The tail color and body size effects of consumptive L. cyanellus may be confounded as both occurred simultaneously. It could be that since salamanders exposed to consumptive L. cyanellus remained at small body sizes (due to trait-mediate behavioral effects), they were constantly below the gape limit of L. cyanellus and especially vulnerable to predation. Therefore, inconspicuous tail coloration was necessary for survival. Meanwhile, salamanders in other treatments were able to outgrow gape limitations of their predators and their phenotypes converged with controls. However, I do not have data to explicitly support this hypothesis and additional studies would be needed.
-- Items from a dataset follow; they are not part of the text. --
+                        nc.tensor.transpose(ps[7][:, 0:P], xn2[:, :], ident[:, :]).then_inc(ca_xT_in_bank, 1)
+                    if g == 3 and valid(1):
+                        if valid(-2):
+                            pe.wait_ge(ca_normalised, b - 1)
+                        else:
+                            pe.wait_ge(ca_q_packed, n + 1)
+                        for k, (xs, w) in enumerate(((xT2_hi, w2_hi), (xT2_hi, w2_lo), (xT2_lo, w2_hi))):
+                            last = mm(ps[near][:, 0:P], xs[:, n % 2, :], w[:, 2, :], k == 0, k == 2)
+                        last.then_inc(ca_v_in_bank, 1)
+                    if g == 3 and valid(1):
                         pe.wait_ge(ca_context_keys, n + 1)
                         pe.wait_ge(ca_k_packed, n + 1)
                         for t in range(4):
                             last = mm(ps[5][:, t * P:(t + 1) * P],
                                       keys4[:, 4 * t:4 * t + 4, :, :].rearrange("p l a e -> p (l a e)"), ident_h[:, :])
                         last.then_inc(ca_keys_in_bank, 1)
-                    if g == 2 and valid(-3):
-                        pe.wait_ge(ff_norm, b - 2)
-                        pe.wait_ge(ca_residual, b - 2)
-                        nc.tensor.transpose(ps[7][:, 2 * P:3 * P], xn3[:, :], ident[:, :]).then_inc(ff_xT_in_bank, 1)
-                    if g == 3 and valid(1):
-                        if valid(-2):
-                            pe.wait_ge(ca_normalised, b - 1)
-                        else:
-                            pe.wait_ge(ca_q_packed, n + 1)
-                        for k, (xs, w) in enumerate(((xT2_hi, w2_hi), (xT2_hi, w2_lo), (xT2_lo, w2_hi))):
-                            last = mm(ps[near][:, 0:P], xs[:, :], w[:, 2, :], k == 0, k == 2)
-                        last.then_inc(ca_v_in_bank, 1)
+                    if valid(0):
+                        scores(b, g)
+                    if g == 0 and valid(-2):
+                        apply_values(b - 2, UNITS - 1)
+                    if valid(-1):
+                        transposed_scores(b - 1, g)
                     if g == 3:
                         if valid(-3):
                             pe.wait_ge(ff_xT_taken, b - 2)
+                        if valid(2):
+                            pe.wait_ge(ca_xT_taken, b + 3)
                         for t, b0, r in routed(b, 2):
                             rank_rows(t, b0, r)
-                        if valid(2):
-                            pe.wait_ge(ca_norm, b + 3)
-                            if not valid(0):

Salamanders and fish predators may compete over the same food resources, which can potentially explain the low growth rates seen with consumptive L. cyanellus. However, a similar experiment was conducted with gray tree frog larvae (Hyla chrysoscelis) and the effect of consumptive L. cyanellus on larval growth was the same, despite no trophic overlap between the two (Bohenek et al. in review). I conclude that this growth effect is likely trait-mediated (either due to stress, suppressed foraging, or both). That being said, our design can still be improved because trait- and density-mediated effects are confounded in our study due to consumptive predators eliciting both, while non-consumptive predators can only elicit trait-mediated effects.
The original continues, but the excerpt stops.